- Your instructions
Print the lines in the listing below that fall between the line with "Faster: a run" and the line with "each | 15 | 8 |", those two lines included, exactly as they stand and with nothing else.

[Opening Listed entries section]

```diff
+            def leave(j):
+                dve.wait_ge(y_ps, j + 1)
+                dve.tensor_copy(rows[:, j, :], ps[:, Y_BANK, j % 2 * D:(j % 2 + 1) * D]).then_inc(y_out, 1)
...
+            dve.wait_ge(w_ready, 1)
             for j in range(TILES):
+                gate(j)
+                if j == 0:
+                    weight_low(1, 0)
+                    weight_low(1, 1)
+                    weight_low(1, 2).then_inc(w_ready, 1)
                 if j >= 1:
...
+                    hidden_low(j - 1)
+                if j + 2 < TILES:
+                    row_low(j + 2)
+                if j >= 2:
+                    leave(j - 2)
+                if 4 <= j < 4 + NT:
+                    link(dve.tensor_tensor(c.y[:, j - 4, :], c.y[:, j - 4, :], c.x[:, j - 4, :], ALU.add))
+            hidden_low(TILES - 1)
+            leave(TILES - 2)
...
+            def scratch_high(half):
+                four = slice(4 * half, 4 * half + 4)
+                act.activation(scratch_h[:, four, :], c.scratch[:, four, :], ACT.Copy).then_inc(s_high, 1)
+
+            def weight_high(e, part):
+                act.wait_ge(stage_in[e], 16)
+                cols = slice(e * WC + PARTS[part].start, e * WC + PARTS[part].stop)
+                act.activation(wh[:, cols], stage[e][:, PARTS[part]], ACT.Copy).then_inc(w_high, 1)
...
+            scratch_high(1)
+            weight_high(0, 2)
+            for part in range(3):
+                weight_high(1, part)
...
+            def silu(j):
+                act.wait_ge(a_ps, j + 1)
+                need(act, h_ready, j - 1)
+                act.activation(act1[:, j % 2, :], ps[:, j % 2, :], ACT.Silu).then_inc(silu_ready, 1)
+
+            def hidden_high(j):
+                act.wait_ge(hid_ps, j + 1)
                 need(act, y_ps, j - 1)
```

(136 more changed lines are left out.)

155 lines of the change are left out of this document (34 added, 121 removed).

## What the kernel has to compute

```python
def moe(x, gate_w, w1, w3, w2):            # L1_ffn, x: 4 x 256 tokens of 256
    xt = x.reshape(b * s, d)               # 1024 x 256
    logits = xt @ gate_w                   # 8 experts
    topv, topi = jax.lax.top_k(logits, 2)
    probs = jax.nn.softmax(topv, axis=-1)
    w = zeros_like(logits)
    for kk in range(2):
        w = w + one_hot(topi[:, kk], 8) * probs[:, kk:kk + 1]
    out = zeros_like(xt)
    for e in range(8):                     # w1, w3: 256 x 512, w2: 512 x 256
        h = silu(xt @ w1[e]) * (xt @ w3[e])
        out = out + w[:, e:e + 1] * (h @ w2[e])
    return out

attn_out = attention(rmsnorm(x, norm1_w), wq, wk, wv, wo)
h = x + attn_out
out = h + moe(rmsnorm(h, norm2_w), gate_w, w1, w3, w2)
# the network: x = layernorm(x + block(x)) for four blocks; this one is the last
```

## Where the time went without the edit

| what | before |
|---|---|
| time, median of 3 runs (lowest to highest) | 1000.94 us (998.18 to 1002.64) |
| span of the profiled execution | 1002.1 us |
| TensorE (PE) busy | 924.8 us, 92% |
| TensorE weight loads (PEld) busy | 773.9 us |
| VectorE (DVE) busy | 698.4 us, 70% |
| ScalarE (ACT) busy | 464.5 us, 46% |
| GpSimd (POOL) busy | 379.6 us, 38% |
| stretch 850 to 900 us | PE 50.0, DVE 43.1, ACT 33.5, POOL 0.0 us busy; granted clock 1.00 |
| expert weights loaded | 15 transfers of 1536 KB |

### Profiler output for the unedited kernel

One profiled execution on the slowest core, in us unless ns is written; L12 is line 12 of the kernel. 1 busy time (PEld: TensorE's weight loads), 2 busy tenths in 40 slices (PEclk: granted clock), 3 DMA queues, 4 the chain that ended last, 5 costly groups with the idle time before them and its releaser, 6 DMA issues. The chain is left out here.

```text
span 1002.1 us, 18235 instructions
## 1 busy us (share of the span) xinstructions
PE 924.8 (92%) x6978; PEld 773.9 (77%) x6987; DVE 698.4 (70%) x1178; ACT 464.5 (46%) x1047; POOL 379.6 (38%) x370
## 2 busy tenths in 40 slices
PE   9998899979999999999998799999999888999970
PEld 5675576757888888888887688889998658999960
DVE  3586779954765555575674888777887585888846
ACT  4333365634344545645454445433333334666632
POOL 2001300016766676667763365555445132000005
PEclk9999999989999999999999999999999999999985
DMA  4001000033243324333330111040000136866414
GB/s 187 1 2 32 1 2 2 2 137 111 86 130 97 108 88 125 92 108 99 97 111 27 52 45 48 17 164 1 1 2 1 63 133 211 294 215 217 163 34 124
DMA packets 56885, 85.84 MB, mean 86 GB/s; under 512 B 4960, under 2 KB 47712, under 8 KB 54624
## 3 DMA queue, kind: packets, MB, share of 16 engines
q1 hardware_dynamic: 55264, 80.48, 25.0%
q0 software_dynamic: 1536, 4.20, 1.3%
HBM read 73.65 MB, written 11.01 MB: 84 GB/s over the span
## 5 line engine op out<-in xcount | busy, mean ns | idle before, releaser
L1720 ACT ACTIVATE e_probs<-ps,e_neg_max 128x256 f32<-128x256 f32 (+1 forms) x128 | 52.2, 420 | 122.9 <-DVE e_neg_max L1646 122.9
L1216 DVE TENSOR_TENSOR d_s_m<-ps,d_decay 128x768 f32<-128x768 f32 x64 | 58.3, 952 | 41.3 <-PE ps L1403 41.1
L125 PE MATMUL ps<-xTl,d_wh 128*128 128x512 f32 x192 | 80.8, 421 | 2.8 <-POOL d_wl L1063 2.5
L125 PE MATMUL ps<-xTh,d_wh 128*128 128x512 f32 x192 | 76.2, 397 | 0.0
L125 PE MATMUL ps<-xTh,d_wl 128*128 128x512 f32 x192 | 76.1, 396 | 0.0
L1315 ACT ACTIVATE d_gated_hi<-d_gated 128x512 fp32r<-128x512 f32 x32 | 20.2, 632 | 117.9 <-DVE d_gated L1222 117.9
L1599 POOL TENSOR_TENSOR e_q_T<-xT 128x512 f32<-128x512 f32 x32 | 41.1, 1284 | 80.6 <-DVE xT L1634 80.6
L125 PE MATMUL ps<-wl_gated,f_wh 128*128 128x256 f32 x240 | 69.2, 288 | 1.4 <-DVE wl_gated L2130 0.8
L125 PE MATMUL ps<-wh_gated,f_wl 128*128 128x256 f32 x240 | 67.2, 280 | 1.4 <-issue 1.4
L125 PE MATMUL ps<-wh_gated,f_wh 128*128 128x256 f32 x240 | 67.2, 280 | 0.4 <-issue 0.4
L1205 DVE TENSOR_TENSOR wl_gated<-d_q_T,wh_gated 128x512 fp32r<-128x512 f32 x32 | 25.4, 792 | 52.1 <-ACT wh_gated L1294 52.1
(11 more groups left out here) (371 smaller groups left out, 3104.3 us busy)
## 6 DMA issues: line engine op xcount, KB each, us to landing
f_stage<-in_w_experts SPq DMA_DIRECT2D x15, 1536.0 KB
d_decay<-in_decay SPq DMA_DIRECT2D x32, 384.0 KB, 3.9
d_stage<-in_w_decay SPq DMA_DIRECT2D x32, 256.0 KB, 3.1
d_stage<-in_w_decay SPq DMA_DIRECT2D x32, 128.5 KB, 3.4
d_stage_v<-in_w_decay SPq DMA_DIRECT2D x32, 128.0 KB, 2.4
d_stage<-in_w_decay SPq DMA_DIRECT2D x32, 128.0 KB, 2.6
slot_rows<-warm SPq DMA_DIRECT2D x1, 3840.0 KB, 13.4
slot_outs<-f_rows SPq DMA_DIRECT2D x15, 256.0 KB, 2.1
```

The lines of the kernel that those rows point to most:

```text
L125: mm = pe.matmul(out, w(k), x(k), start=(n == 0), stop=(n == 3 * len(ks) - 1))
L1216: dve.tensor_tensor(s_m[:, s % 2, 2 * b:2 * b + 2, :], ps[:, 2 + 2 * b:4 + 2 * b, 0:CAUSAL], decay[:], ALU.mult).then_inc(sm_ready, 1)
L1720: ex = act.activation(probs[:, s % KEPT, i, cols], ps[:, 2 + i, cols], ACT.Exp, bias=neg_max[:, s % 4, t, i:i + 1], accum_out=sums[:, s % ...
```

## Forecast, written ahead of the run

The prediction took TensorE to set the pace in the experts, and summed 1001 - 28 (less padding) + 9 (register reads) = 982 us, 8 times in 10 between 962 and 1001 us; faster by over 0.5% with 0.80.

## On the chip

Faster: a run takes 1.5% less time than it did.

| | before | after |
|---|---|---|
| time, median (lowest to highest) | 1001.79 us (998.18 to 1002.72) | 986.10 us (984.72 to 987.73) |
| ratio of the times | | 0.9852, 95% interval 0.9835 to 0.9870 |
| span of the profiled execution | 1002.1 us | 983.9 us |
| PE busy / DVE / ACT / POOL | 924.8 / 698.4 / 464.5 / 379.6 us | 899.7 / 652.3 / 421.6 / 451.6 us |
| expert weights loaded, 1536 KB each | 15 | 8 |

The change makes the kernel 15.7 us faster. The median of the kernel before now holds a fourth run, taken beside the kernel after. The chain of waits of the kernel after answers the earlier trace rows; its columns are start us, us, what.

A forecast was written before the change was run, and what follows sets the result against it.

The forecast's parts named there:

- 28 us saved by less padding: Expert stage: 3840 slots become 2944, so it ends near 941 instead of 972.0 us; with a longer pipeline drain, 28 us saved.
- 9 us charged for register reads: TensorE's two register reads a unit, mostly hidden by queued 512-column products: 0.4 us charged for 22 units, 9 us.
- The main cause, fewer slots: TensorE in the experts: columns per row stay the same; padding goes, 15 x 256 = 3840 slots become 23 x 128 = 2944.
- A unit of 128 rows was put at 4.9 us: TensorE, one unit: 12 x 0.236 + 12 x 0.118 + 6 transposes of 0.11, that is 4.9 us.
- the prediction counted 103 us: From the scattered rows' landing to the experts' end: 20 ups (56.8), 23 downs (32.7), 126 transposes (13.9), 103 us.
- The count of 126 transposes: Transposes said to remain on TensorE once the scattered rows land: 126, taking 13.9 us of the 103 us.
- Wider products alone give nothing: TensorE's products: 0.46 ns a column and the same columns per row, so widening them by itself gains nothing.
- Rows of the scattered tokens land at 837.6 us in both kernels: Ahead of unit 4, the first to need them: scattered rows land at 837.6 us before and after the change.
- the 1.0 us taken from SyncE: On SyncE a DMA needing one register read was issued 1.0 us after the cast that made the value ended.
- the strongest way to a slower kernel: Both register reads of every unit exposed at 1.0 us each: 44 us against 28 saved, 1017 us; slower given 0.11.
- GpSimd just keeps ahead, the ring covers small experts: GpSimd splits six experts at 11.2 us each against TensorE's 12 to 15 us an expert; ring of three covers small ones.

[Closing Listed entries section]
[Opening Listed entries section]

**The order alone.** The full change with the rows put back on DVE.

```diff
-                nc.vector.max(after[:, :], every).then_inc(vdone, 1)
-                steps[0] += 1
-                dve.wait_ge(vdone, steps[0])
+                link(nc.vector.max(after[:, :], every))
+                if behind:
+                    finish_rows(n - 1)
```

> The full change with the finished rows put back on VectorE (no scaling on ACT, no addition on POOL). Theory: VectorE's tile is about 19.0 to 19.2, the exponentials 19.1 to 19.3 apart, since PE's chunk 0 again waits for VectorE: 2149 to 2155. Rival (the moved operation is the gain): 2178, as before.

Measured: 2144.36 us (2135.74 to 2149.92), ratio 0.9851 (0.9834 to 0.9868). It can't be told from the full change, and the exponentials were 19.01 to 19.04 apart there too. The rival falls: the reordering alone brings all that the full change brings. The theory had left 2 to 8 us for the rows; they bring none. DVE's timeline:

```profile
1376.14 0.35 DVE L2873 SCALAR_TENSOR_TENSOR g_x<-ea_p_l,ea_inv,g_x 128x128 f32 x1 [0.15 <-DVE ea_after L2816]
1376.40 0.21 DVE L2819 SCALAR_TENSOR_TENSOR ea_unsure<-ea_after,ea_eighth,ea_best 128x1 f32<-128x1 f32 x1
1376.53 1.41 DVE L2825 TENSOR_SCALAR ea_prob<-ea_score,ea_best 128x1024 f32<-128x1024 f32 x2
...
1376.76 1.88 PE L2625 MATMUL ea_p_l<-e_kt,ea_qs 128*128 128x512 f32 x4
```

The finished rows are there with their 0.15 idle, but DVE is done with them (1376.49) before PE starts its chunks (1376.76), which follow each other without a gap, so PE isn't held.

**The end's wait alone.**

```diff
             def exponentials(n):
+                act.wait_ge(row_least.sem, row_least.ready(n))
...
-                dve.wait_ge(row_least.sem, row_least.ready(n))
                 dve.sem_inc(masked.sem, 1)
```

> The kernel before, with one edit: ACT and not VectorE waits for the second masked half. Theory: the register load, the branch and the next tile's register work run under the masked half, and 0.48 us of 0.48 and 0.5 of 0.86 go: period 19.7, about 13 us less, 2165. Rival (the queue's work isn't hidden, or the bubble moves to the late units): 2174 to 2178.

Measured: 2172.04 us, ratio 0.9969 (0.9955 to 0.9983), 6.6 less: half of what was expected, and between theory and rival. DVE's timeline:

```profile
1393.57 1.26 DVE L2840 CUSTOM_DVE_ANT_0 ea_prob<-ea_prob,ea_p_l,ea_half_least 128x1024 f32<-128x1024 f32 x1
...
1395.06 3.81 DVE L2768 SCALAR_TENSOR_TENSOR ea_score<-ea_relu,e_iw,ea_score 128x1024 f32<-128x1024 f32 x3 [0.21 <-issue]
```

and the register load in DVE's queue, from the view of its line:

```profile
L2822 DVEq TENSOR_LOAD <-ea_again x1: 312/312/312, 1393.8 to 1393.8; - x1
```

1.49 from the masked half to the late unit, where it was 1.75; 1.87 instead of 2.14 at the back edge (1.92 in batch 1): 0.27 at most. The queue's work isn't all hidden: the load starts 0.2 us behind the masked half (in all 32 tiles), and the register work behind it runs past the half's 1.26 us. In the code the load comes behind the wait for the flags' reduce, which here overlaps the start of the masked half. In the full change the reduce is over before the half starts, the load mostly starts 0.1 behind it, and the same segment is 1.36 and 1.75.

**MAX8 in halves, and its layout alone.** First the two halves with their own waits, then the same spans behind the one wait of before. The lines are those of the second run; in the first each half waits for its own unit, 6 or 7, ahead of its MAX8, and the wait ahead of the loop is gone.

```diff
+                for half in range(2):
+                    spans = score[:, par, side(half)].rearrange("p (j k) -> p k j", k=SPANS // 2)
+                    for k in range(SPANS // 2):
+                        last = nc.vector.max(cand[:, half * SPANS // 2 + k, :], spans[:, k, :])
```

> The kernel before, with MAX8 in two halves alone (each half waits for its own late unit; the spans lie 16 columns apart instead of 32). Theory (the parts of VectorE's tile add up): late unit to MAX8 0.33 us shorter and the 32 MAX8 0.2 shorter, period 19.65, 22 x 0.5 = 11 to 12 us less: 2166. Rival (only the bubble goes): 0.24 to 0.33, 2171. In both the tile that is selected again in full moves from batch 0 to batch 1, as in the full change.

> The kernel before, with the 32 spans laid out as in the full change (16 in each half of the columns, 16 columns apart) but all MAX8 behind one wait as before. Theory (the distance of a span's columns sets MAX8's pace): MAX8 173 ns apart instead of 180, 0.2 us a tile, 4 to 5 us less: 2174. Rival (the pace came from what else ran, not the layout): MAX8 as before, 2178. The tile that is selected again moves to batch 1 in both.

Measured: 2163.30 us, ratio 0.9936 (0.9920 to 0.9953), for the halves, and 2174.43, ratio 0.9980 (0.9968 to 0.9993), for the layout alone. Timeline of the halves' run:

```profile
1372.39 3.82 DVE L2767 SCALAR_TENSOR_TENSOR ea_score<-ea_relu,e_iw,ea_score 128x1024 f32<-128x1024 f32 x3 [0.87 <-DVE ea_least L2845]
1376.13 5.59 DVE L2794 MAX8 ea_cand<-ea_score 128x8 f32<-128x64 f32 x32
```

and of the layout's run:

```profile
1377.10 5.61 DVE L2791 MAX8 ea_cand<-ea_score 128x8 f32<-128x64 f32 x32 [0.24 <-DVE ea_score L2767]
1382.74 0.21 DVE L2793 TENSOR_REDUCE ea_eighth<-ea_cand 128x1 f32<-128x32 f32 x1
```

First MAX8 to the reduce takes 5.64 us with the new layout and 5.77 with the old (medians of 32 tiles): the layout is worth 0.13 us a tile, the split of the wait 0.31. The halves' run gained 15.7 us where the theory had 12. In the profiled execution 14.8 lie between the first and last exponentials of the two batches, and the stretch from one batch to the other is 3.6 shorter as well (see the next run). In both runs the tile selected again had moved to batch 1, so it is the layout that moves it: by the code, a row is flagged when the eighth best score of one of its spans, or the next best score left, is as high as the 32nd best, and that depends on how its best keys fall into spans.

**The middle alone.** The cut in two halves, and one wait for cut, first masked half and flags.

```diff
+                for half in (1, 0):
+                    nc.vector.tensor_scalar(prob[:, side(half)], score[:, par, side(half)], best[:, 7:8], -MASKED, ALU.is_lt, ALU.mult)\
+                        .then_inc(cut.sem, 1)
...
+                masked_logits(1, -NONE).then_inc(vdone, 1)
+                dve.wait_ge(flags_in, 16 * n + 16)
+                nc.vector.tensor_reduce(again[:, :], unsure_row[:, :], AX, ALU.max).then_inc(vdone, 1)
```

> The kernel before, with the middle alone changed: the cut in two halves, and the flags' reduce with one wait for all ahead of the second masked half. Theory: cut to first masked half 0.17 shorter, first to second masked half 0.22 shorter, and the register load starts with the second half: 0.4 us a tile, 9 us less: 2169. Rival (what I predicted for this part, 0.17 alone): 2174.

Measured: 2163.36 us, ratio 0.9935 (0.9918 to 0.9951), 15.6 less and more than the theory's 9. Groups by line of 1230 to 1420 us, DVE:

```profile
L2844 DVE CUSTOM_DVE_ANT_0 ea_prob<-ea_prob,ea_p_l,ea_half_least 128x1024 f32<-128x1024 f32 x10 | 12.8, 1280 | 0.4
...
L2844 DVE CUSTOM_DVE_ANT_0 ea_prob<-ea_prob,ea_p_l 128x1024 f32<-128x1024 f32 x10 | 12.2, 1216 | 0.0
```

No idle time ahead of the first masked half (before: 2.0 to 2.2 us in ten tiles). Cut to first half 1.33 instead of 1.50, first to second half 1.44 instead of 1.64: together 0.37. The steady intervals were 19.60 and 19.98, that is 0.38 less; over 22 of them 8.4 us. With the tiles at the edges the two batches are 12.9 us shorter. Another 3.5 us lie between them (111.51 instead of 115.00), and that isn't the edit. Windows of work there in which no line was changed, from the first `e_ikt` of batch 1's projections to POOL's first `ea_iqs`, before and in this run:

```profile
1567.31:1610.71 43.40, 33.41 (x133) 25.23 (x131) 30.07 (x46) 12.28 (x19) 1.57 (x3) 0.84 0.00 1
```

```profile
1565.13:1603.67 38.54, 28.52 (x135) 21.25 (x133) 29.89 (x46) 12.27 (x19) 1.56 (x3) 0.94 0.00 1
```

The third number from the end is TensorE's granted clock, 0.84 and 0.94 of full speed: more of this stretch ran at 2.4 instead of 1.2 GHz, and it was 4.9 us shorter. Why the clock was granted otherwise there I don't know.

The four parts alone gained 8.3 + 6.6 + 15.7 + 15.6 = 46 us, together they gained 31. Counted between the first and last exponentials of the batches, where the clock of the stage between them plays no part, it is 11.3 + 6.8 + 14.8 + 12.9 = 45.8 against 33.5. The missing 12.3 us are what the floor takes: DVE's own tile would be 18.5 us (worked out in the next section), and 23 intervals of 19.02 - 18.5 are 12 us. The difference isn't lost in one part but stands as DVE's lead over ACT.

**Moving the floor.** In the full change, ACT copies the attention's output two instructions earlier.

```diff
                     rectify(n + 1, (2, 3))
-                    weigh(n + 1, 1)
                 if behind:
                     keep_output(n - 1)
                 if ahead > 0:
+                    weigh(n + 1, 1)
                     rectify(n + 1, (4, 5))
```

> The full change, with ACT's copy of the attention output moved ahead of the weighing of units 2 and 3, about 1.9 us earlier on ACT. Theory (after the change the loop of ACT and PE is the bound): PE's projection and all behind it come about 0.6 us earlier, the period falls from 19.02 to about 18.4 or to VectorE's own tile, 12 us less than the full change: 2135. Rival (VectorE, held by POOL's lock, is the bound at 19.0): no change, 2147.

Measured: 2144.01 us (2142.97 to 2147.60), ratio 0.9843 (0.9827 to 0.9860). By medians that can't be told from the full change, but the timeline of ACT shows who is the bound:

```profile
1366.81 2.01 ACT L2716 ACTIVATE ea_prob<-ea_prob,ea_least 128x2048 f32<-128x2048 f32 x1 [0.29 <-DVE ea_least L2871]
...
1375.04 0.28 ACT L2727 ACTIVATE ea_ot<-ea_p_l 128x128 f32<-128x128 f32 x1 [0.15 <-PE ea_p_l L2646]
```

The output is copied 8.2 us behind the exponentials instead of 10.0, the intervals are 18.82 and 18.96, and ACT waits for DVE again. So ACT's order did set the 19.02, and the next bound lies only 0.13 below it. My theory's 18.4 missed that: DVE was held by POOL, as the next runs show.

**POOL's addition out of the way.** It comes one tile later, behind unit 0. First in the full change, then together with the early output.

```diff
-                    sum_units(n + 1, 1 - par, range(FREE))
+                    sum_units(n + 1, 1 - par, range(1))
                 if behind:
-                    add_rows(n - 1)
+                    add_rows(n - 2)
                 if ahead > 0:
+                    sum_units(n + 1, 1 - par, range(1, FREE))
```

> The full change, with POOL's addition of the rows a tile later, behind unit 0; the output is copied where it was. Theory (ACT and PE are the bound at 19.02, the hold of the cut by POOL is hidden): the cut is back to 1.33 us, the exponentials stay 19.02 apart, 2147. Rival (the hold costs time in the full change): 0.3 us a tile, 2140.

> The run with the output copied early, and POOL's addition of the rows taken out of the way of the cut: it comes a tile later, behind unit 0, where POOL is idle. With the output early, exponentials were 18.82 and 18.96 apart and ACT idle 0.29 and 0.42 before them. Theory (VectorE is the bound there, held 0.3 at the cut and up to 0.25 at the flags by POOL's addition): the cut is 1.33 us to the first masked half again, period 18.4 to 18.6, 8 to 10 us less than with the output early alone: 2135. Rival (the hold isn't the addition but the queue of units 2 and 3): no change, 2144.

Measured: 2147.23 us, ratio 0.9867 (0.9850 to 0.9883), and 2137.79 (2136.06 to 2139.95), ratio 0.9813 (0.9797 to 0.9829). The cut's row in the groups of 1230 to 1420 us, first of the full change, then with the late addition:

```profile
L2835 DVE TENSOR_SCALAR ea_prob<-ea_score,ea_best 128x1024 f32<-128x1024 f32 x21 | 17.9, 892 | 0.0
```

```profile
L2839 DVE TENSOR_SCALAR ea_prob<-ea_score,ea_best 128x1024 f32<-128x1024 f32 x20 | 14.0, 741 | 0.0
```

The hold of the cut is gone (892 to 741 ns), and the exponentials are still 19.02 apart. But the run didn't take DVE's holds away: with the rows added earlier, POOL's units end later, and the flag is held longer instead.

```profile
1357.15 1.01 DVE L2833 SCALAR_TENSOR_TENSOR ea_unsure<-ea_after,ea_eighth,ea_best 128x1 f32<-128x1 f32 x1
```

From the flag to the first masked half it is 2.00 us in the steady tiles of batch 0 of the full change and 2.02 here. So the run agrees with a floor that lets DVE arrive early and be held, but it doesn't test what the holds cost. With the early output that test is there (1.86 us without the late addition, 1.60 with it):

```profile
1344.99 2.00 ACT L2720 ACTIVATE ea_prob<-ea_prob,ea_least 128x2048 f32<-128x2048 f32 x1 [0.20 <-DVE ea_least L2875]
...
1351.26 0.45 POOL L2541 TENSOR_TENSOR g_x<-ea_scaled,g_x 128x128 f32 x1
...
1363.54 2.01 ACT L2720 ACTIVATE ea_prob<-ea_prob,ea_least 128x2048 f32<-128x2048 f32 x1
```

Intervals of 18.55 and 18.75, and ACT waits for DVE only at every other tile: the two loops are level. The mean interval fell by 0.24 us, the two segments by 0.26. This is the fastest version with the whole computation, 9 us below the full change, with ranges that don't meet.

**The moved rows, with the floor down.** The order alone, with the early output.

[Closing Listed entries section]

- Result
Faster: a run takes 1.5% less time than it did.

| | before | after |
|---|---|---|
| time, median (lowest to highest) | 1001.79 us (998.18 to 1002.72) | 986.10 us (984.72 to 987.73) |
| ratio of the times | | 0.9852, 95% interval 0.9835 to 0.9870 |
| span of the profiled execution | 1002.1 us | 983.9 us |
| PE busy / DVE / ACT / POOL | 924.8 / 698.4 / 464.5 / 379.6 us | 899.7 / 652.3 / 421.6 / 451.6 us |
| expert weights loaded, 1536 KB each | 15 | 8 |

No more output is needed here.